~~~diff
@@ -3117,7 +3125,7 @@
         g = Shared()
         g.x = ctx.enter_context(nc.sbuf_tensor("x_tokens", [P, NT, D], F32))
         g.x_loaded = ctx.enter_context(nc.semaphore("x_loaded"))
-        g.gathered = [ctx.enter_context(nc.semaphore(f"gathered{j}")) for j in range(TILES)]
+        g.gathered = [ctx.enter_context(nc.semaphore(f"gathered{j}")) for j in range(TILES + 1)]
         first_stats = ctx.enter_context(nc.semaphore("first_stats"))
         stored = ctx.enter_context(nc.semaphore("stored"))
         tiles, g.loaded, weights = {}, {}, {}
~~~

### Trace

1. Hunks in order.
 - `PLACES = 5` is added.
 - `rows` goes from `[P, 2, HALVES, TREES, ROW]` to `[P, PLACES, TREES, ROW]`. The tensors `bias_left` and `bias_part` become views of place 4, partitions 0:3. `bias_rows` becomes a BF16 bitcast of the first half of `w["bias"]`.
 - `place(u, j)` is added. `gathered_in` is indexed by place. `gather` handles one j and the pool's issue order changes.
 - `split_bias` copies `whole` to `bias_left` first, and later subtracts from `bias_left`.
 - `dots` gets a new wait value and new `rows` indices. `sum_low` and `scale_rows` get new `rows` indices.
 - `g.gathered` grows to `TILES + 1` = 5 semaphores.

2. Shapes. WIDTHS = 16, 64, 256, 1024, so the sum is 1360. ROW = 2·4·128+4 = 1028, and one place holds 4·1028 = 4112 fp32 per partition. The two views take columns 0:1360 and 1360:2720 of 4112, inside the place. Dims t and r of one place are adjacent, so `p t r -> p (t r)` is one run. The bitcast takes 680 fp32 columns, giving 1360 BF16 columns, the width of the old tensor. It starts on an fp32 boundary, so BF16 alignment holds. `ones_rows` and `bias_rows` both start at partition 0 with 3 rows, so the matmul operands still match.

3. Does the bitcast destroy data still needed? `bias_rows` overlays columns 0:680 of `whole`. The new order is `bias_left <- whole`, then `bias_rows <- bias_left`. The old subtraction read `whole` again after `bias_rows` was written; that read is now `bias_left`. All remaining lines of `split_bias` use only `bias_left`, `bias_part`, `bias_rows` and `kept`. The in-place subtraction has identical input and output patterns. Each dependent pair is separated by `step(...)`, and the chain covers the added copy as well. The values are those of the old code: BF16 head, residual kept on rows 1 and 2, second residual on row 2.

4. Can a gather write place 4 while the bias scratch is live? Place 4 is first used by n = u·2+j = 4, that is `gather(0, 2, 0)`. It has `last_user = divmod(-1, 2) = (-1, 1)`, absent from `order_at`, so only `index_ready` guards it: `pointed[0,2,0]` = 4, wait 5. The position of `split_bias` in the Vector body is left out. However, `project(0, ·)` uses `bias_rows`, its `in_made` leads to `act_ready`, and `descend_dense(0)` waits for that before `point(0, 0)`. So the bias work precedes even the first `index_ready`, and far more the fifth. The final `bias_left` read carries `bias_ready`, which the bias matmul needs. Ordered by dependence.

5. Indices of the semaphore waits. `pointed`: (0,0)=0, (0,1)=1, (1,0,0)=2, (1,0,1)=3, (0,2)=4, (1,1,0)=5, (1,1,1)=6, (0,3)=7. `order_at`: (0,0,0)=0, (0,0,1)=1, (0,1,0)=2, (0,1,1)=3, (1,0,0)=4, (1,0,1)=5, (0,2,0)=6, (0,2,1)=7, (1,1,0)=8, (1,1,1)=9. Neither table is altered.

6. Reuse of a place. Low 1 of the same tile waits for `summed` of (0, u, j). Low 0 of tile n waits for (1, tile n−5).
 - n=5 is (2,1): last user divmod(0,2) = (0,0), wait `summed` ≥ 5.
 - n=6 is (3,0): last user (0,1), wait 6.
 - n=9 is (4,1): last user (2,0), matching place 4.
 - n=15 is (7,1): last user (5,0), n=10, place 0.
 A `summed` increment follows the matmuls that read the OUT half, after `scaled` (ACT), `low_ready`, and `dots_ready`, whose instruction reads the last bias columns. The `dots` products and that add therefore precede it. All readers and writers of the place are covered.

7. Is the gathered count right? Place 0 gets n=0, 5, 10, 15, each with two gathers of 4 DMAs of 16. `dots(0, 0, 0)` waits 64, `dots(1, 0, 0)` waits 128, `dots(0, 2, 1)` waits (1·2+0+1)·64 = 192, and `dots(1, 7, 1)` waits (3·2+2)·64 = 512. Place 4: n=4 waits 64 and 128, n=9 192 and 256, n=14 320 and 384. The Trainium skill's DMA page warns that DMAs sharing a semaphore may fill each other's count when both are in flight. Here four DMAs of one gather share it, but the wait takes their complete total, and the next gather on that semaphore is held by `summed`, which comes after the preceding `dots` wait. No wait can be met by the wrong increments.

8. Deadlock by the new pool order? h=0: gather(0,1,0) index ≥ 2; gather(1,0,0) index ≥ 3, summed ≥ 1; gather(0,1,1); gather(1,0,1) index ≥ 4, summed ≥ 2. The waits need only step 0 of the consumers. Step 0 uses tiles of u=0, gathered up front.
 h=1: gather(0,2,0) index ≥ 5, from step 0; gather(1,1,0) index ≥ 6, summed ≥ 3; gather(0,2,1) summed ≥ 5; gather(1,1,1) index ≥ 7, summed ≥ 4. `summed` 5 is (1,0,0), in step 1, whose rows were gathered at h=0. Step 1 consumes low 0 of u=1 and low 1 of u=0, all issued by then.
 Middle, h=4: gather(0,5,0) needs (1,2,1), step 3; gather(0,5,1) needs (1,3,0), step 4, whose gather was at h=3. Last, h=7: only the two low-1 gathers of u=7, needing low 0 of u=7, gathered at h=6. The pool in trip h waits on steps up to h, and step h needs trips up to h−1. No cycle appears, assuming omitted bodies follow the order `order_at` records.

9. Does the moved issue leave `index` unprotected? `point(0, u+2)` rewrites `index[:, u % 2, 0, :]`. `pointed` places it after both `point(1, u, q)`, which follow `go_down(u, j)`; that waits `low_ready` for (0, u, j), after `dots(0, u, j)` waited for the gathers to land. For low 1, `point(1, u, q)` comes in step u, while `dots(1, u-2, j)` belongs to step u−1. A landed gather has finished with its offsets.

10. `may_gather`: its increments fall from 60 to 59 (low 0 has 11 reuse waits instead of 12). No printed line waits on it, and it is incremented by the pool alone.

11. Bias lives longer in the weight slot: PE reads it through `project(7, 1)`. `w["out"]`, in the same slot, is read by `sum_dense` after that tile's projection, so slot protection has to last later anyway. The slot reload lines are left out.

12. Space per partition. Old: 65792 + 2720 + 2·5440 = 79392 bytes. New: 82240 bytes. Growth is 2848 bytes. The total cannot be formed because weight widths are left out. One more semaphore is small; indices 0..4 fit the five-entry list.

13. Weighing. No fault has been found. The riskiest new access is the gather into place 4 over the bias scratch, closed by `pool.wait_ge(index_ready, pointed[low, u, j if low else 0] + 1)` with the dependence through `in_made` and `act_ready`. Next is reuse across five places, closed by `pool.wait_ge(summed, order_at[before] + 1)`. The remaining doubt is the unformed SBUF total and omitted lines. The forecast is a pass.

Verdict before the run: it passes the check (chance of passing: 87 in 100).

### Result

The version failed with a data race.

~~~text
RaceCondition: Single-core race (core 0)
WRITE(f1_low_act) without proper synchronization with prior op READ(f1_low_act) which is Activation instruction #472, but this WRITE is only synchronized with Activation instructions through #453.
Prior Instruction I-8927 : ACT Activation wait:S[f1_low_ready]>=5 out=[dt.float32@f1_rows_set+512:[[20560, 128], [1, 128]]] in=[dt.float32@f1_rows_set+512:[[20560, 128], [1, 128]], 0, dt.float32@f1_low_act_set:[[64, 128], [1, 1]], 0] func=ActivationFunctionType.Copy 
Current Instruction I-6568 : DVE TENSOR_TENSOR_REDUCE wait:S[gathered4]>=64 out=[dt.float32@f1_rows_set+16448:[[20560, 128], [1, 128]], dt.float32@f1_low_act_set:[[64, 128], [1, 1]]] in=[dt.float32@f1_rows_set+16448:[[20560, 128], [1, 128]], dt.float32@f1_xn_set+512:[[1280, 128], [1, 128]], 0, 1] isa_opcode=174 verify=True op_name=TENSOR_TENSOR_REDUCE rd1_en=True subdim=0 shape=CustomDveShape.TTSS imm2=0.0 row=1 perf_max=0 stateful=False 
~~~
+ + + + +
[What needs to be done]
Retype exactly the line with "Current Instruction I-6568" and each line after it until the records end, and include no other line.

[Response area]
Current Instruction I-6568 : DVE TENSOR_TENSOR_REDUCE wait:S[gathered4]>=64 out=[dt.float32@f1_rows_set+16448:[[20560, 128], [1, 128]], dt.float32@f1_low_act_set:[[64, 128], [1, 1]]] in=[dt.float32@f1_rows_set+16448:[[20560, 128], [1, 128]], dt.float32@f1_xn_set+512:[[1280, 128], [1, 128]], 0, 1] isa_opcode=174 verify=True op_name=TENSOR_TENSOR_REDUCE rd1_en=True subdim=0 shape=CustomDveShape.TTSS imm2=0.0 row=1 perf_max=0 stateful=False 
~~~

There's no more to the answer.